O Copyright Act 1968 (Cth) (Copyright Act) divide o material de copyright em:

  • ‘obras’ (ex. obras literárias, artísticas, dramáticas e musicais)
  • ‘obras’ (filmes, emissões, gravações sonoras e edições multimédia e publicadas).

De acordo com a lei australiana de direitos de autor, os direitos morais são direitos pessoais que se relacionam com ‘autores’ de ‘obras’ e ‘filmes’. Os direitos morais incluem os direitos pessoais dos executantes de performances ao vivo e gravadas. Eles não podem ser transferidos para outra pessoa ou organização.

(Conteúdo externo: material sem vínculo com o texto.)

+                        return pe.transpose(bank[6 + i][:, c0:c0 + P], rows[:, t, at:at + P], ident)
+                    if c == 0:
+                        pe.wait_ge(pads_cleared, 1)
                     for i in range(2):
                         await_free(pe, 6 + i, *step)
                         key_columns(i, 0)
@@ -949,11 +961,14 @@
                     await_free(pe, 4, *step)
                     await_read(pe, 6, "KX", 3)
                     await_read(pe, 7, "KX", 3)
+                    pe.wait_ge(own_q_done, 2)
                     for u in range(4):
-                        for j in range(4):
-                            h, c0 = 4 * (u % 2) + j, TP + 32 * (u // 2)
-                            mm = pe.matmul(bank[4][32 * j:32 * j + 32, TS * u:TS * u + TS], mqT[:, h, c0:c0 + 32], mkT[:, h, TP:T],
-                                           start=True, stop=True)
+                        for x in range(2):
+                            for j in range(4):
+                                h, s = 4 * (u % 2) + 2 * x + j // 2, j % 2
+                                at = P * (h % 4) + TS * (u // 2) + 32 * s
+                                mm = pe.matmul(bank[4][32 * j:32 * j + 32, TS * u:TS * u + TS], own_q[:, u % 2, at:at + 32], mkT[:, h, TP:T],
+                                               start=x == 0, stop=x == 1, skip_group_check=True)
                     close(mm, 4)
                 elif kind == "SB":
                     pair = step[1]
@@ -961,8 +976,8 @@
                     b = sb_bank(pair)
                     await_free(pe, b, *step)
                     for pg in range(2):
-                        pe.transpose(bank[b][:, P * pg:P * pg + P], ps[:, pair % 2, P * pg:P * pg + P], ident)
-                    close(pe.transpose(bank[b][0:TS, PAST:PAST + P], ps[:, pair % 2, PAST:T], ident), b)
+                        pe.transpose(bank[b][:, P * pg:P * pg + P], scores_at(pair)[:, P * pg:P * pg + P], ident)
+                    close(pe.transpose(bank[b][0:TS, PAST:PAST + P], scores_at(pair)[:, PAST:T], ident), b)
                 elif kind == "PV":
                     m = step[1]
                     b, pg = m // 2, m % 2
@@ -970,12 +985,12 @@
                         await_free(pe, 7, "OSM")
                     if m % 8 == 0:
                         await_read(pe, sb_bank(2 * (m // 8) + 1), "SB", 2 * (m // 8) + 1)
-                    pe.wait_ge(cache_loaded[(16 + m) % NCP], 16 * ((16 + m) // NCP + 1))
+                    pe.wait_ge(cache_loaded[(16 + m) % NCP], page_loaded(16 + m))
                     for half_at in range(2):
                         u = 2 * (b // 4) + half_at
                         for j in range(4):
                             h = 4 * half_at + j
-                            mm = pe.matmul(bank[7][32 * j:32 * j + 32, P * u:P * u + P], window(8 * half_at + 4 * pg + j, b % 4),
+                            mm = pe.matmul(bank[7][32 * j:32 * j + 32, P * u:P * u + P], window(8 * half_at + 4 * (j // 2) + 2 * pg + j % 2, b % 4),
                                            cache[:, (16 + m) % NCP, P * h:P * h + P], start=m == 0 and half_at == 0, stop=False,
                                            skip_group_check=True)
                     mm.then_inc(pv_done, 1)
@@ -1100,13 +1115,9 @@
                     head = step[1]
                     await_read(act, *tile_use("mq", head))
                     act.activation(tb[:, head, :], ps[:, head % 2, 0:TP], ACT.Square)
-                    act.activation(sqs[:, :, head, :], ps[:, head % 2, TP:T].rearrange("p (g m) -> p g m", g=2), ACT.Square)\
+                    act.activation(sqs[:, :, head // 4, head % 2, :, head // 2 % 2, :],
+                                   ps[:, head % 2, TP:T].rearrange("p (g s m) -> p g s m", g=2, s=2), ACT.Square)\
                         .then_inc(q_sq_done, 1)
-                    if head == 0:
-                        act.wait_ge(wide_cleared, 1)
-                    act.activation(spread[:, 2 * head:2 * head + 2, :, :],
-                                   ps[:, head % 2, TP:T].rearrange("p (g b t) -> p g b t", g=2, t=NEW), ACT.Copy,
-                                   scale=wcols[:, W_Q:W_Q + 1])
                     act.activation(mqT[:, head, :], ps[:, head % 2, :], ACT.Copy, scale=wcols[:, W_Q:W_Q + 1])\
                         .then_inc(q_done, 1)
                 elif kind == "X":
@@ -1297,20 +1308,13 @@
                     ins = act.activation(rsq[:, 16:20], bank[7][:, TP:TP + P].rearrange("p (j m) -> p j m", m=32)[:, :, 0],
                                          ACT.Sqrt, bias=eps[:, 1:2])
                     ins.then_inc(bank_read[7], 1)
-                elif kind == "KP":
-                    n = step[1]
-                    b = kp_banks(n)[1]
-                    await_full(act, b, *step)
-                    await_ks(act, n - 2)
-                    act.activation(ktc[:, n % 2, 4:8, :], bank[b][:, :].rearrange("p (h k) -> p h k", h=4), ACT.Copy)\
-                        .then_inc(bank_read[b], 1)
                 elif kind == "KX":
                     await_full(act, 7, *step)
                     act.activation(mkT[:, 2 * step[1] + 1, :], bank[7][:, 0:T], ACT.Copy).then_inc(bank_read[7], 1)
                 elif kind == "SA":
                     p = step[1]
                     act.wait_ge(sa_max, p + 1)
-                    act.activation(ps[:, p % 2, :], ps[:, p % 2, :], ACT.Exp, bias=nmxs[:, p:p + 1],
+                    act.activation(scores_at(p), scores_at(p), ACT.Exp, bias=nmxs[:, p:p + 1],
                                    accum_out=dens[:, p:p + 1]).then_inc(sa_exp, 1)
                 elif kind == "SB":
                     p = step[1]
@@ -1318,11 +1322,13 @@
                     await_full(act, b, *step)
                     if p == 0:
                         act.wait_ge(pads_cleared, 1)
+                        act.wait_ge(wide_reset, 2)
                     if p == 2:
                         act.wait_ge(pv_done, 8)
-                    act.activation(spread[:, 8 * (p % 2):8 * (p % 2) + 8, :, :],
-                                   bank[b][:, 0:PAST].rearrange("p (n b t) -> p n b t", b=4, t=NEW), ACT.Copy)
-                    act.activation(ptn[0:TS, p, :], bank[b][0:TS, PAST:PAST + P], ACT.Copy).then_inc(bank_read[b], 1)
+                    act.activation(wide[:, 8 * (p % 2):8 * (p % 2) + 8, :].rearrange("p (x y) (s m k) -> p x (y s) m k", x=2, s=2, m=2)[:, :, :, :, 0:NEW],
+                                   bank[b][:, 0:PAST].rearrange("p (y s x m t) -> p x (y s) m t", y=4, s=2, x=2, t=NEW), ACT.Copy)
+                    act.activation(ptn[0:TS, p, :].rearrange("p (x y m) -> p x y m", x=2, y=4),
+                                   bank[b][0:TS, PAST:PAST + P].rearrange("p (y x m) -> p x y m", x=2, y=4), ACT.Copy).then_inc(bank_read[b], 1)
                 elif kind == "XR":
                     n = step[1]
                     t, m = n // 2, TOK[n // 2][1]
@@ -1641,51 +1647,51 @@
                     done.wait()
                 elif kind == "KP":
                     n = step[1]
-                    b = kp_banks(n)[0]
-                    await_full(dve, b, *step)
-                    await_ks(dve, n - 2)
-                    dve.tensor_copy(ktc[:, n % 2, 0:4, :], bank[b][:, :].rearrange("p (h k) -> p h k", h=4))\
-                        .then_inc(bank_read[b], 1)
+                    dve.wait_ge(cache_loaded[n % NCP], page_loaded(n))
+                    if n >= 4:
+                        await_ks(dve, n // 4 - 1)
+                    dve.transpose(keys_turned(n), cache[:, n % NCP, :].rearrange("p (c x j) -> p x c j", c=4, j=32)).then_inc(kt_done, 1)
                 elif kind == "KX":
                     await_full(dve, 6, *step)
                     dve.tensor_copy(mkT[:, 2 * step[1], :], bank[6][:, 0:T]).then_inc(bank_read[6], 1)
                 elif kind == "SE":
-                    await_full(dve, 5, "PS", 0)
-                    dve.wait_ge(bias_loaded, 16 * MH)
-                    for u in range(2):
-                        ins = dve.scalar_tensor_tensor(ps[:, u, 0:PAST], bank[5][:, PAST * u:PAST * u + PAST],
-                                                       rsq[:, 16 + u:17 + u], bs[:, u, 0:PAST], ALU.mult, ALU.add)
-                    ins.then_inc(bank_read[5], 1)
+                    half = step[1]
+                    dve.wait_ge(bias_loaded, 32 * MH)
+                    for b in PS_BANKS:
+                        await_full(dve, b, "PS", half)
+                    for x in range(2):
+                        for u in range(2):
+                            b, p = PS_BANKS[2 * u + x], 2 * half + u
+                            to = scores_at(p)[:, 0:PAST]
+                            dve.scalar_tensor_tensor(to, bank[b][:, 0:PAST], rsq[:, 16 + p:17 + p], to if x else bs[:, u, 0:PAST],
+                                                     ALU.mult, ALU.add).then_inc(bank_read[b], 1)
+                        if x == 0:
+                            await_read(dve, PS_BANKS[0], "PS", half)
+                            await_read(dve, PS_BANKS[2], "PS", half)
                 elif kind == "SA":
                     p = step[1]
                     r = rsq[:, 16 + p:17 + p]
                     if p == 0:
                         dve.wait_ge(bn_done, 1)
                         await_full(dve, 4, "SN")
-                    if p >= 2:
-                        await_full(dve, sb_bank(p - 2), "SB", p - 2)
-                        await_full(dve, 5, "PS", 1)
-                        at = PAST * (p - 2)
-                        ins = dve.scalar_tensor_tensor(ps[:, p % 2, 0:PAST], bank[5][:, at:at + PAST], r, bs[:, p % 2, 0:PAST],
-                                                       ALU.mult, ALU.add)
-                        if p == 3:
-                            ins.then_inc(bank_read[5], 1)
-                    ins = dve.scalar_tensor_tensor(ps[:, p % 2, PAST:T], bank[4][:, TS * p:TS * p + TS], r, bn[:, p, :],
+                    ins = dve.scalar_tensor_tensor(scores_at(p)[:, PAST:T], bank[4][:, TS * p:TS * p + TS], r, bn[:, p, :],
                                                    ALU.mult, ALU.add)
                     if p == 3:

Os direitos morais surgem automaticamente em obras protegidas por direitos autorais (obras literárias, dramáticas, musicais ou artísticas) e outros assuntos que não sejam obras (incluindo filmes), mas existem separadamente dos direitos autorais. Os direitos morais dos artistas intérpretes ou executantes não são aqui abrangidos.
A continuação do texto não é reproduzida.